New Zealand and photography are strange bed fellows. The history of this remote country is about survival and making do. New Zealand went through a period of unusual home made left wing politics, that made it hard to import any item not made in part, in country.
That led to the Kiwi make do attitude, which of course is the same in many countries around the world. The man in the shed making do, is reflected in Britain and other places.
Unfortunately the idea has gone a bit far here in New Zealand. In my exhibition I had a perfectly reasonable and intelligent man who came in a few times to view a picture. He then went to the same location to recreated the photograph. Yep lots do that, but to do it repeatedly and still wonder why the result is not the same as mine, surly would lead a person to ponder, that it takes more then a location and camera to make a good photograph.

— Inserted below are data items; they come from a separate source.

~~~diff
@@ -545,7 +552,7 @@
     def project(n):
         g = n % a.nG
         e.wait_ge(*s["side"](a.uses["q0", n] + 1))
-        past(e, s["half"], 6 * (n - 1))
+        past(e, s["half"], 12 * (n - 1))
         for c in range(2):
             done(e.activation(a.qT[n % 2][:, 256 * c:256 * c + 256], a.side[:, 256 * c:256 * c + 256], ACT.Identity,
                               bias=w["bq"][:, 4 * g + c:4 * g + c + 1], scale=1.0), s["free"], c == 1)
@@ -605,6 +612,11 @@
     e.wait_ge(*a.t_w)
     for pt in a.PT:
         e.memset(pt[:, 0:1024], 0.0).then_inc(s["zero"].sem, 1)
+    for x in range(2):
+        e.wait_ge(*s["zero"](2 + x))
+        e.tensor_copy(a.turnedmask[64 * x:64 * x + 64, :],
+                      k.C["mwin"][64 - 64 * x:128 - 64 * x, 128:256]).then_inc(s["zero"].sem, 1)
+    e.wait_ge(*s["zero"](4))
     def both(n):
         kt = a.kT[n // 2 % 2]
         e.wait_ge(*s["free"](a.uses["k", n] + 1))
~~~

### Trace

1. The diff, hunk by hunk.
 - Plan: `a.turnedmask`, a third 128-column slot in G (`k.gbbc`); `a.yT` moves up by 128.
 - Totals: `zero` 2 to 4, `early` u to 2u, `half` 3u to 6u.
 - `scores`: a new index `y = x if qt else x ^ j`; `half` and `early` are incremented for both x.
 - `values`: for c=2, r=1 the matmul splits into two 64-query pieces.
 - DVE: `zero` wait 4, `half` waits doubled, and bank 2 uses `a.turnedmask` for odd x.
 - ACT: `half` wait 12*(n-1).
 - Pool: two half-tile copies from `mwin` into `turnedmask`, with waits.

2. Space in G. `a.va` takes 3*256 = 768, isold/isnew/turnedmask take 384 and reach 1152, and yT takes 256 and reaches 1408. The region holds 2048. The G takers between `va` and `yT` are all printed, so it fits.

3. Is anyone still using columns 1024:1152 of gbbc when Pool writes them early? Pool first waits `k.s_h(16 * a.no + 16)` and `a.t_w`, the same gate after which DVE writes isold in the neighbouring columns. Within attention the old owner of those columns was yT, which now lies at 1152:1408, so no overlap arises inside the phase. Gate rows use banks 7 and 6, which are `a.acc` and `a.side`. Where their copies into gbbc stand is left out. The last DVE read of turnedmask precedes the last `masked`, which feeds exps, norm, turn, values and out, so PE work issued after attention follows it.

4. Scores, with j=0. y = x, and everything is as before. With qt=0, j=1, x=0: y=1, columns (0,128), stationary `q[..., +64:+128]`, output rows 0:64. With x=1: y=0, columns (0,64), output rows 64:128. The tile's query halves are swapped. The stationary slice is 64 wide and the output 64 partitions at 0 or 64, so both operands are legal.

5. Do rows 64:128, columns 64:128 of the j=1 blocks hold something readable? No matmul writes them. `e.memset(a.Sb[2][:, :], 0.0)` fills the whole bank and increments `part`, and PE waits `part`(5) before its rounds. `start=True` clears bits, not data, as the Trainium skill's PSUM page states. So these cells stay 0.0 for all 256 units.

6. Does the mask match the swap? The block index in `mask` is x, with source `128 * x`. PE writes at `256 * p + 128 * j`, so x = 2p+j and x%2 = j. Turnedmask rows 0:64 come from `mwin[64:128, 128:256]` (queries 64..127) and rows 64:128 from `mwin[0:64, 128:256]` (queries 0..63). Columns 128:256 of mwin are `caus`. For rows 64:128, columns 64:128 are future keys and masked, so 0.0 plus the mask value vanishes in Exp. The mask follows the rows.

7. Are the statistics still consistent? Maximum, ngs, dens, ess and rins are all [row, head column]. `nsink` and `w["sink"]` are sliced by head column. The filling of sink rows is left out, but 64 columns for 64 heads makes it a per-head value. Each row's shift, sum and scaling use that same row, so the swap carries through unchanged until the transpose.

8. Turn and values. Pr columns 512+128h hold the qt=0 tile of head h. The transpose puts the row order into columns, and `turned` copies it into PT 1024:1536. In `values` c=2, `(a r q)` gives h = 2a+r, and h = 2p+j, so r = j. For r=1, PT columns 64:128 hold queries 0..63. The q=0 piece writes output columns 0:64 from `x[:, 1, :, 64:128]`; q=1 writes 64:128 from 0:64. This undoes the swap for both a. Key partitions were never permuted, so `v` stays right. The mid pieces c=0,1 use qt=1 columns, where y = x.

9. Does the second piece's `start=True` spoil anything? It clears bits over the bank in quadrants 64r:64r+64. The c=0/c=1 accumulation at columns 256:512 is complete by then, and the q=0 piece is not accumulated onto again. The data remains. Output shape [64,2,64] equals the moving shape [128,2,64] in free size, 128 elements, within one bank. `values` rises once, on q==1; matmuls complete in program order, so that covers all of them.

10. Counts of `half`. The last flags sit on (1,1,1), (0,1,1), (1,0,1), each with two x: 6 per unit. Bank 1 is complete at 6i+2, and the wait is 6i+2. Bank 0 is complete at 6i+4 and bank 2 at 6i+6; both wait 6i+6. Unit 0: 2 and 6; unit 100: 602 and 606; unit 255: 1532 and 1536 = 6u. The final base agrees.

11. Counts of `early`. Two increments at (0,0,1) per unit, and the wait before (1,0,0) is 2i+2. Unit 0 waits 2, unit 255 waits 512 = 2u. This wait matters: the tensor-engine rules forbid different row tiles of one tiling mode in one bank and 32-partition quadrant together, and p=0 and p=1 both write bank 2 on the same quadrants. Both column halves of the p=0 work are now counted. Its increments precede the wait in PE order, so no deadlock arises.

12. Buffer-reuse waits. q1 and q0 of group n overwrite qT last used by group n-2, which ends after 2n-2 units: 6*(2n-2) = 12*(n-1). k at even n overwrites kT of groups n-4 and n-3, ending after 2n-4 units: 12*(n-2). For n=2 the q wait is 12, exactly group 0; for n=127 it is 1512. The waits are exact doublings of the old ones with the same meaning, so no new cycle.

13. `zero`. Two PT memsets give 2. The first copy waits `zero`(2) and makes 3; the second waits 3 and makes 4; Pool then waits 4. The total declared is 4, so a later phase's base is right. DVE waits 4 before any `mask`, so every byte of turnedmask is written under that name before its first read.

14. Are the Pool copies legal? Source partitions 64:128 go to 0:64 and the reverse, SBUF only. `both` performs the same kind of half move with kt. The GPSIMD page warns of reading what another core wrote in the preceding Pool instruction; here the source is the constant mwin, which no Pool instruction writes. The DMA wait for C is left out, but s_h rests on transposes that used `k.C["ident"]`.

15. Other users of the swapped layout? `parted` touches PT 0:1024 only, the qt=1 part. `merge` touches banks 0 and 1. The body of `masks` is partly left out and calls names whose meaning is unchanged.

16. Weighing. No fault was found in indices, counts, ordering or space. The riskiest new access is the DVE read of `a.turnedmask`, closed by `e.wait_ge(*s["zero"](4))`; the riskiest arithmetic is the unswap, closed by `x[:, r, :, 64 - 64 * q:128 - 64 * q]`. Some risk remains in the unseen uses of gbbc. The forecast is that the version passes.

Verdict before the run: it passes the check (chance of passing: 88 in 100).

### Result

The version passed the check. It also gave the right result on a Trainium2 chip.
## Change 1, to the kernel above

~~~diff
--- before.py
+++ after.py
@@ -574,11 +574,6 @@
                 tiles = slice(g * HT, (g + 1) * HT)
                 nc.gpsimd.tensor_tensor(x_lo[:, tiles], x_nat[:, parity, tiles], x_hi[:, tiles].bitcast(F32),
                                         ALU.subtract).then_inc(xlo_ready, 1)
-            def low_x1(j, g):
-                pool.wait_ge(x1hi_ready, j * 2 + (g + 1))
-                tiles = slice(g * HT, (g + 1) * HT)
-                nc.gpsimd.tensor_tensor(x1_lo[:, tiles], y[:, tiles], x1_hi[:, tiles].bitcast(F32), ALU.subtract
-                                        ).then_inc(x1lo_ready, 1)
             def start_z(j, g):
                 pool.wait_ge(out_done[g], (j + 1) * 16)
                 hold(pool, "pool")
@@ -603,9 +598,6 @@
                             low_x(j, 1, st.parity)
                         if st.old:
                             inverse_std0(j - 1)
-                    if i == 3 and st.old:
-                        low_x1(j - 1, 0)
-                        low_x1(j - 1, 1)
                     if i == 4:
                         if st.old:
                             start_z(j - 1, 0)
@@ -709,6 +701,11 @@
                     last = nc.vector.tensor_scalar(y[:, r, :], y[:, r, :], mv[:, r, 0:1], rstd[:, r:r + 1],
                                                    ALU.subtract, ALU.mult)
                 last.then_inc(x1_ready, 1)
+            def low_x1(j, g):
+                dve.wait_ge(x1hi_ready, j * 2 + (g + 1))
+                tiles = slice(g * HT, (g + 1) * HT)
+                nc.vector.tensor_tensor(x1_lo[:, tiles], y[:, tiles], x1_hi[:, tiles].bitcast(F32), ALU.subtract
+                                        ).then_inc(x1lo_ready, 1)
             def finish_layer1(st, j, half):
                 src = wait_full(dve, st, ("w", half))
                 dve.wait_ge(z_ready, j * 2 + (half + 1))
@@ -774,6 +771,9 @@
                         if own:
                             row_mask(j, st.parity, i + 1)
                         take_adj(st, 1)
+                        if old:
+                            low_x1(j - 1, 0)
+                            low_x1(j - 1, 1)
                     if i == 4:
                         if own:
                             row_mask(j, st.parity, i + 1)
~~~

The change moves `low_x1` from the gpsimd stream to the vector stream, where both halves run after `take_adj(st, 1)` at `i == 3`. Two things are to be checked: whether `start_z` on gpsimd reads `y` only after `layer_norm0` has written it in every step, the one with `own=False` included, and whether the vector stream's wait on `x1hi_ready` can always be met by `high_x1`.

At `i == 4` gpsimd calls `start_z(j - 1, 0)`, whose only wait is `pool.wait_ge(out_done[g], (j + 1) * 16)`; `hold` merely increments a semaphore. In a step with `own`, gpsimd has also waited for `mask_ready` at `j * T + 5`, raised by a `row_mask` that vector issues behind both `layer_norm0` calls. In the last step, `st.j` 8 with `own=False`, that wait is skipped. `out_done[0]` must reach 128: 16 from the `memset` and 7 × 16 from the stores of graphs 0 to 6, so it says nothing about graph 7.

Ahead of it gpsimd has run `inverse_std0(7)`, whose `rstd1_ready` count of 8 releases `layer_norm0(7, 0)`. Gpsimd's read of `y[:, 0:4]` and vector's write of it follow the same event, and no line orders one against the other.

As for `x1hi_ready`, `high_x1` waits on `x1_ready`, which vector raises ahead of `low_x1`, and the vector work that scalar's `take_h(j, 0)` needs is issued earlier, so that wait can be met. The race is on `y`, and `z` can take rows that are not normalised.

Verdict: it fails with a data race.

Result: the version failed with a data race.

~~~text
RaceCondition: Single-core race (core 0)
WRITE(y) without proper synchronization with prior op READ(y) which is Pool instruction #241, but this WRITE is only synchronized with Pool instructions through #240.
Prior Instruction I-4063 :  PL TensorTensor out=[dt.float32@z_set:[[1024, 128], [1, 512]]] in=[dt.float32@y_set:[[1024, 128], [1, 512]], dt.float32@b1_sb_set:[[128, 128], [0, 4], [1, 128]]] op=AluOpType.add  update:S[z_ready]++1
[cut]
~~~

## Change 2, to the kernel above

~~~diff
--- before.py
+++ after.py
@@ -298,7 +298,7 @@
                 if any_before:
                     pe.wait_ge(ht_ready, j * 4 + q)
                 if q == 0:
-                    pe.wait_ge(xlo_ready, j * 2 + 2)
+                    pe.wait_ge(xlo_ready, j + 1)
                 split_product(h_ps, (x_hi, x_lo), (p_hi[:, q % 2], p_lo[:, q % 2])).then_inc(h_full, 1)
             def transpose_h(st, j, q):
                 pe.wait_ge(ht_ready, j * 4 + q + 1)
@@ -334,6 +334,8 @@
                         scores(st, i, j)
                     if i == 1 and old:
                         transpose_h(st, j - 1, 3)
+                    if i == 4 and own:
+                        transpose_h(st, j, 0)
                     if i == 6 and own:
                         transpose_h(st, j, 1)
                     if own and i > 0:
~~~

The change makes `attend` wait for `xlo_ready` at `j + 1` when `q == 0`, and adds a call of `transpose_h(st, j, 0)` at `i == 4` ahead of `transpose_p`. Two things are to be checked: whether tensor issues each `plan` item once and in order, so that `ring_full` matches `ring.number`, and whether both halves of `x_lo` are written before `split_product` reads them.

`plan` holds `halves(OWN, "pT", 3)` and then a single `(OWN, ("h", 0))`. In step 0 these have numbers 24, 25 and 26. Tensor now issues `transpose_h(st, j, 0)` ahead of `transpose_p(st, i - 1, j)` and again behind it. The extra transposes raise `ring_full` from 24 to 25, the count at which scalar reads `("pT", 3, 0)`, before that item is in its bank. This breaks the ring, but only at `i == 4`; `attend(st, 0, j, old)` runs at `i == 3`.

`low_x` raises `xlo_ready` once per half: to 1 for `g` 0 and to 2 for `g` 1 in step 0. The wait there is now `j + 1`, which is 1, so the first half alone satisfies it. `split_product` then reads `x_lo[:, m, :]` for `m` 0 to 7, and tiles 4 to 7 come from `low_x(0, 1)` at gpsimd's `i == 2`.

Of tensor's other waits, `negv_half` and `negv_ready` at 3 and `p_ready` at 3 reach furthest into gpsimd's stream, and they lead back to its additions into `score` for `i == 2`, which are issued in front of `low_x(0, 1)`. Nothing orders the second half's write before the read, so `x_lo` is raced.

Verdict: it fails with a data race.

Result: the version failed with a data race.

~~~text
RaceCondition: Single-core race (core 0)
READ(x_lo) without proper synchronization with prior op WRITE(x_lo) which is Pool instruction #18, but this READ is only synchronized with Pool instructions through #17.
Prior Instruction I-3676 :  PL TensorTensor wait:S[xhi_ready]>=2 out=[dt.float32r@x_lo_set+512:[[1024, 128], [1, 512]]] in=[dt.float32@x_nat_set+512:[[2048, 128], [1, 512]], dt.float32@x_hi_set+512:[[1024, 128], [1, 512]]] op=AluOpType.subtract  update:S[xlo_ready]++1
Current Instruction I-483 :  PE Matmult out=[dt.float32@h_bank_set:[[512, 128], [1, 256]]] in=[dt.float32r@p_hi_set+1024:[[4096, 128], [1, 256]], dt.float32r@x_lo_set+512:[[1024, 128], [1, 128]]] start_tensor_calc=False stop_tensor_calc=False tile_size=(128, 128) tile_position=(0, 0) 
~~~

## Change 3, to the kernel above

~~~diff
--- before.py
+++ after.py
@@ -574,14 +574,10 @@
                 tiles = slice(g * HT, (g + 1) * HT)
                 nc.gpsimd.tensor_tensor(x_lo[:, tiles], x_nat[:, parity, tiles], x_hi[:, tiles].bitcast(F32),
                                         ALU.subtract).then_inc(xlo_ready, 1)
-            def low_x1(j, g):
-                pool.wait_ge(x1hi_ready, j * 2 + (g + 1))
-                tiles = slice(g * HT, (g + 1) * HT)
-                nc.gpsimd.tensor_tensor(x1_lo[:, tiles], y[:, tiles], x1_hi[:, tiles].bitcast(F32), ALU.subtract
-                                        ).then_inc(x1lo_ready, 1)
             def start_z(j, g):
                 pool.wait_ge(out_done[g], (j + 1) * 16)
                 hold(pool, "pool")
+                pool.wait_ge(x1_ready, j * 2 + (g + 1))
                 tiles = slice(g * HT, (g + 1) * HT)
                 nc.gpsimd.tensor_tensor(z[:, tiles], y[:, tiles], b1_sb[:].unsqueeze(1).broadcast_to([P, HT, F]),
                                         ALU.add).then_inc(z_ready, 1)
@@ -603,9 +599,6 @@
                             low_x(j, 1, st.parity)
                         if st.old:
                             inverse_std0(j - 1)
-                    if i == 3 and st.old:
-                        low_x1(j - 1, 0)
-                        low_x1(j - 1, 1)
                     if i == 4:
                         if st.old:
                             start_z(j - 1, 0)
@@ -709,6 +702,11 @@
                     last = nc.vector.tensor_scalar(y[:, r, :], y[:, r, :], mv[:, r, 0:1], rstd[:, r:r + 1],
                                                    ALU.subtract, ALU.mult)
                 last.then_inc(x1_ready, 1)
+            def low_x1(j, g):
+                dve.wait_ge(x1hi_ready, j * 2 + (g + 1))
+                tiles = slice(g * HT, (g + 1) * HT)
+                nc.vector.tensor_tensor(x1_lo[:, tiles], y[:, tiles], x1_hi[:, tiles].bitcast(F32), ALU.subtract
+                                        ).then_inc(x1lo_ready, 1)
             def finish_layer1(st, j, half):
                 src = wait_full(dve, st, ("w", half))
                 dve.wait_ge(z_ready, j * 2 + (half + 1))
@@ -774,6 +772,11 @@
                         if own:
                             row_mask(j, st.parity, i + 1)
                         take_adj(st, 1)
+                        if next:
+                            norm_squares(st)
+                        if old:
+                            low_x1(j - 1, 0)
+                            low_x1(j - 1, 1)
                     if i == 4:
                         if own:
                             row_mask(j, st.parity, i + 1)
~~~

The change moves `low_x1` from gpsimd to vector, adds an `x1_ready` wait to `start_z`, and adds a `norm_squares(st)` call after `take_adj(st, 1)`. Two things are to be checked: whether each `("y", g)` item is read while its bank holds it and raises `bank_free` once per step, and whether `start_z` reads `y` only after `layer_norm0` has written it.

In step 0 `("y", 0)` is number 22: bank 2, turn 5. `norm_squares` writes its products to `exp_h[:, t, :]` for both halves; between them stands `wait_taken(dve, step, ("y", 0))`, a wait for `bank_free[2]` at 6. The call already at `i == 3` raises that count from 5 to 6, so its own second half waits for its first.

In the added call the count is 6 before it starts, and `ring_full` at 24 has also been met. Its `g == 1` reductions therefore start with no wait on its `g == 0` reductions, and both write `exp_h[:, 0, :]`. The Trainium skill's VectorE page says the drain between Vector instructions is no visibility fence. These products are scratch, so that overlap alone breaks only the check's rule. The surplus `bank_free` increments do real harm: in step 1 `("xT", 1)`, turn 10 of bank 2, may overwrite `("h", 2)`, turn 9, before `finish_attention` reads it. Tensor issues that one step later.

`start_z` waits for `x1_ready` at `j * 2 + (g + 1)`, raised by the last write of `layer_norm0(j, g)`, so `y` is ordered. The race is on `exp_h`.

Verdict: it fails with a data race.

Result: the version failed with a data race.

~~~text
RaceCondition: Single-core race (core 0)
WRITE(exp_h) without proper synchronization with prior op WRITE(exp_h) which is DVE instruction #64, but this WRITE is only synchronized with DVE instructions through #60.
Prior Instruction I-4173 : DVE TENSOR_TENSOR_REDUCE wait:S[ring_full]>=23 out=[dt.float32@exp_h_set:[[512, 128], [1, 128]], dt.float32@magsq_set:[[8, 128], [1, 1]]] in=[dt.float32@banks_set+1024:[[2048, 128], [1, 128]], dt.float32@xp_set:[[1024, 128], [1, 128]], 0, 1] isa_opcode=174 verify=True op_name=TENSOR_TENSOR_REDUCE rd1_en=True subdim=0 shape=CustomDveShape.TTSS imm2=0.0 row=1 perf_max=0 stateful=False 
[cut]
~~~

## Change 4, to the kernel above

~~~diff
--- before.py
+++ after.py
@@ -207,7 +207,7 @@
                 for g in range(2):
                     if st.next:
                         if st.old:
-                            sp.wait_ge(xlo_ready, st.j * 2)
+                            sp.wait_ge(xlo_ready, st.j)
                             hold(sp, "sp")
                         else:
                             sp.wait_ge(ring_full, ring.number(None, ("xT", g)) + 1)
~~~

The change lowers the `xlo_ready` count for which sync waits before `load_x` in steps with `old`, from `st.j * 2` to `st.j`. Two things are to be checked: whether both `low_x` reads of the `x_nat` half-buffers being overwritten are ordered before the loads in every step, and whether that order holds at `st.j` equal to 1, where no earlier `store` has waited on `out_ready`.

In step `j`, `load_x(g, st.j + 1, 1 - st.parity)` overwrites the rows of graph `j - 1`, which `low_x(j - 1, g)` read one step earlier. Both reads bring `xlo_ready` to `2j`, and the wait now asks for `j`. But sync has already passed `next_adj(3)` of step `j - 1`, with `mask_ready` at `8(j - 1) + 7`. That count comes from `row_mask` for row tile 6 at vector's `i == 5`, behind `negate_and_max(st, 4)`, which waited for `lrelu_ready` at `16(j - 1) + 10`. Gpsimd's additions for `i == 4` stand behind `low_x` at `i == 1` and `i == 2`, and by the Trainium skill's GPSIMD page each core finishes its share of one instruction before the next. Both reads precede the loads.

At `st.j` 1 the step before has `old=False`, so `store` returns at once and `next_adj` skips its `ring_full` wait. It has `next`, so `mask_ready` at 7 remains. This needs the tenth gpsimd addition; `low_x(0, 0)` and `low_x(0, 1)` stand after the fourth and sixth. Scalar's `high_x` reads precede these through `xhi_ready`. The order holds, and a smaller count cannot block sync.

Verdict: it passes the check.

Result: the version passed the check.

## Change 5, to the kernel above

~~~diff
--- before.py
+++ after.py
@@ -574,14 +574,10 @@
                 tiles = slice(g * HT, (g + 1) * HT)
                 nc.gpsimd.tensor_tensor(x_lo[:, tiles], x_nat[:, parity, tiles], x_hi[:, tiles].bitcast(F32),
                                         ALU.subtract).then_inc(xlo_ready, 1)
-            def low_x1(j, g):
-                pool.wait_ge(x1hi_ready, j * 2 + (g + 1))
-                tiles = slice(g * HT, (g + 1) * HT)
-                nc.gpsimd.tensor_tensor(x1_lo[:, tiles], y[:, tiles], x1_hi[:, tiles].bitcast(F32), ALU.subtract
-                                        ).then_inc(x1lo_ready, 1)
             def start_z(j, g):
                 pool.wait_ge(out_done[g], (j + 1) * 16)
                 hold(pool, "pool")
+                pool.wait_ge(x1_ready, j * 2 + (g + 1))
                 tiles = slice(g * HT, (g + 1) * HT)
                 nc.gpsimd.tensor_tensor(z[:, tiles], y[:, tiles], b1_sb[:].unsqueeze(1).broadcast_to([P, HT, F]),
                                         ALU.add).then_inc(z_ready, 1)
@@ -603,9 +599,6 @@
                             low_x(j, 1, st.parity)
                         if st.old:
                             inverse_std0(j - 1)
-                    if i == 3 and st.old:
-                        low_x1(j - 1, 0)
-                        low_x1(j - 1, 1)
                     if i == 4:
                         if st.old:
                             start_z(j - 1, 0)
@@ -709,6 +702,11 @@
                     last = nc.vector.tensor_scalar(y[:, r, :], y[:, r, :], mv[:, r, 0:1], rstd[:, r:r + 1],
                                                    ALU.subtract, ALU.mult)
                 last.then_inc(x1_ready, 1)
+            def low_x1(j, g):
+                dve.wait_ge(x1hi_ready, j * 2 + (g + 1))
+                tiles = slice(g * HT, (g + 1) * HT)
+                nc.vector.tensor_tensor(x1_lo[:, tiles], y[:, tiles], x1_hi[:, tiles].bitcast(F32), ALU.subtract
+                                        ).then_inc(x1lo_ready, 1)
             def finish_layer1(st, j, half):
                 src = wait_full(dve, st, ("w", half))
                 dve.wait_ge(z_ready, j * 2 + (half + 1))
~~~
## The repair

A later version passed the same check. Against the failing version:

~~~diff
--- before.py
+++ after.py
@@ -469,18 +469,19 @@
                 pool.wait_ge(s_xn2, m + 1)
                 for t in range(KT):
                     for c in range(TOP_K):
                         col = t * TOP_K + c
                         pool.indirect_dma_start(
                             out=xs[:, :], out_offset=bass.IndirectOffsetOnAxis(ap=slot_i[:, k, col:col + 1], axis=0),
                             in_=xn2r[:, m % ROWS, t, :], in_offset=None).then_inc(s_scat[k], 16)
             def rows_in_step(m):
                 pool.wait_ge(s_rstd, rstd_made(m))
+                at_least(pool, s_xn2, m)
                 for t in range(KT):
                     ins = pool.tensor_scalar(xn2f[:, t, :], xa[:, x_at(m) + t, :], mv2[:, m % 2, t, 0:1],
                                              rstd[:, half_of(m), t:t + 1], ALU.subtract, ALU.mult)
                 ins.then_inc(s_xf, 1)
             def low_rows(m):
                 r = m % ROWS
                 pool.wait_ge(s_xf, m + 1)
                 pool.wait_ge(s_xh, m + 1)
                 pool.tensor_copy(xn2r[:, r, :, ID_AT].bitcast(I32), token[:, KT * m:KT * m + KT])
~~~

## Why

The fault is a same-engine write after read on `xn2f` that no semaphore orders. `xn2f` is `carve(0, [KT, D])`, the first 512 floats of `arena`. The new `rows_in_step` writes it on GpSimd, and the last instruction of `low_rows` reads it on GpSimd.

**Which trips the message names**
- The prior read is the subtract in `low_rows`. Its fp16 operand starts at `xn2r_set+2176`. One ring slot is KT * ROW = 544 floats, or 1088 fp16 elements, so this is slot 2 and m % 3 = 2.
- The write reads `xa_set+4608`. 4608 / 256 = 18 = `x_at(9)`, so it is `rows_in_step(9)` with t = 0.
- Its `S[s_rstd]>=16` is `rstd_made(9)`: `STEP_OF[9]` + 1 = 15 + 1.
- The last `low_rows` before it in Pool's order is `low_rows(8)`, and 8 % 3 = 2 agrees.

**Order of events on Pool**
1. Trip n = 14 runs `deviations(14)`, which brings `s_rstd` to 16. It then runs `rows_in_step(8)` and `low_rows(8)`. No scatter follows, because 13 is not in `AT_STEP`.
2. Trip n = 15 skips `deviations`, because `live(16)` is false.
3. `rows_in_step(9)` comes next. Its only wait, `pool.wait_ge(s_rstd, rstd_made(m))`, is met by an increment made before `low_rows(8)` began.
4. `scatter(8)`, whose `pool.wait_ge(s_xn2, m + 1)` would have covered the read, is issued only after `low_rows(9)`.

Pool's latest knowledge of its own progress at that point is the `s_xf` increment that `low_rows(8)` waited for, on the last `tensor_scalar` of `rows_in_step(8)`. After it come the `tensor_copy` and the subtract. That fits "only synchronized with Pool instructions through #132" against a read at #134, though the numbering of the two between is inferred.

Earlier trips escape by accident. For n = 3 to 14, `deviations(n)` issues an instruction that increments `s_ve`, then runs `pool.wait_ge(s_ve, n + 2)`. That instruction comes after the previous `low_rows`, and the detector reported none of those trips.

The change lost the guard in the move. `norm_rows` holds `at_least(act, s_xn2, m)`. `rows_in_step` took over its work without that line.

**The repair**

What I think is missing is the realization that education and immersion into the context,
both culturally and historical, of photography on a world stage and in new Zealand would lead him to image enlightenment. I feel many people here shy away from the idea of arts based study as too namby pamby, and real men just go into the bush and get great pictures by osmosis. Next time you visit New Zealand take a look at the tourist photo books and compare them to the landscape you see around you, once you have scratched the surface visually and culturally. This might account for the notion that photography, especially digital photography is not art, attitude is still resident in these fair islands.
After all you have to do is buy a camera from the high street, what more do you need, to emulate the greats in photography?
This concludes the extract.